BACP recognises and values different entry routes to the counselling and psychotherapy profession. The diverse range of backgrounds, approaches, philosophies and professional training that our members bring to their work is a huge strength of BACP, and we believe SCoPEd would further enhance and embed that diversity. Ensuring fair access to the profession is critically important for trainees and clients, and a key part of our Equality, Diversity and Inclusion (EDI) strategy.

Some members have asked us if they would have to complete higher and expensive training as part of their professional development to move between columns. We’ve been able to reassure them that this is not the case. The gateways within the draft SCoPEd framework mean that members would be able to progress between columns by evidencing their knowledge and skills if they choose to do so, without having to retrain.

Unlike many professions that have moved away from vocational training and put an emphasis on academic levels of achievement in order to gain professional recognition, the draft SCoPEd framework protects and encourages those who undertake vocational training.

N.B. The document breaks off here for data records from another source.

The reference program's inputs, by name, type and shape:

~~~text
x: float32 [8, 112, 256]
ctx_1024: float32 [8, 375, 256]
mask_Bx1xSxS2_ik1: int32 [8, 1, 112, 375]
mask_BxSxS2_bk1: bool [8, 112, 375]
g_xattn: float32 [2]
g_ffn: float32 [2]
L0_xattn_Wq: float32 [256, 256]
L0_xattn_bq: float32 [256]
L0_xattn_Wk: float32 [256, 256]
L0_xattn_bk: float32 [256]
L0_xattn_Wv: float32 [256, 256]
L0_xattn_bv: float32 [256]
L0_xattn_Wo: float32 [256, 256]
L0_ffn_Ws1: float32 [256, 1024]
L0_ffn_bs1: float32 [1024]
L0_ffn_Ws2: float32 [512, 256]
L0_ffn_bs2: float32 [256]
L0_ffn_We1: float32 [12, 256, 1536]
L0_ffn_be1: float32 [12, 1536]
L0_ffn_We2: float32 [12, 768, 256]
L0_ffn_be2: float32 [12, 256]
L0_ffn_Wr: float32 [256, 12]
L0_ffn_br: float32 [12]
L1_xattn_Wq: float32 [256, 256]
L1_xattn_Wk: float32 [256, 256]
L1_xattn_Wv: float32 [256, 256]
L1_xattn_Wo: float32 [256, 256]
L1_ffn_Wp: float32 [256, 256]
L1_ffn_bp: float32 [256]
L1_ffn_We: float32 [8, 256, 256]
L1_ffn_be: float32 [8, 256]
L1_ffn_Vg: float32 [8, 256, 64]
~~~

Far from disadvantaging those who cannot afford a more academic route, the draft framework sets out in very clear terms the huge range of skills of those who do undertake vocational trainings. We have never been able to represent those skills as clearly as we can now, with the column A competences and practice standards. We know these vocational trainings attract a more diverse student group – diverse in terms of class, social and economic status, culturally, educationally and in many other ways too. They are more affordable, more accessible (both geographically and in other ways) and sit very close to the communities they serve. This is a fantastic feature of our training landscape that we value highly, and SCoPEd would support and strengthen that.

The draft framework will enable members who enter via this route to access other columns via mechanisms that enable them to evidence having acquired further knowledge, skills and competence without having to embark on higher-level academic training, which may be expensive. This is currently very difficult, if not impossible, in some cases. As the framework is currently in draft form, we’re not able to provide the details of these gateways or mechanisms. We’re committed to communicating these to members once developed.

While it is likely that top-up trainings will emerge to help people access other columns, there will also be other routes for those who acquire the competence and experience in other ways. This is where the framework would foster and enable diversity in ways that are more flexible. Furthermore, BACP is developing a full EDI strategy that will actively support progression for those who may have started with a vocational diploma mapped to column A and who wish to benchmark themselves to another column.

The skills and abilities of those in column A have never been captured or understood so clearly and this is something to celebrate as it will enable BACP to advocate for access to more paid opportunities. The SCoPEd framework embeds the principle of progression for all, rather than offering a single entry point, as in some other professions, and this, over time, will help increase diversity at every level.

Suky Kaur, Head of Stakeholders Relations at BACP, says, ‘It’s vitally important that we work to remove barriers to entry to the profession and look at what representation should look like, so that the profession can reflect and serve the public. We need to ensure that those from disadvantaged backgrounds are able to train and thrive; therefore we’ll look to pilot a bursary scheme to support fully paid access to training at entry level and also to enable progression within the profession, alongside supporting trainees with mentoring support.’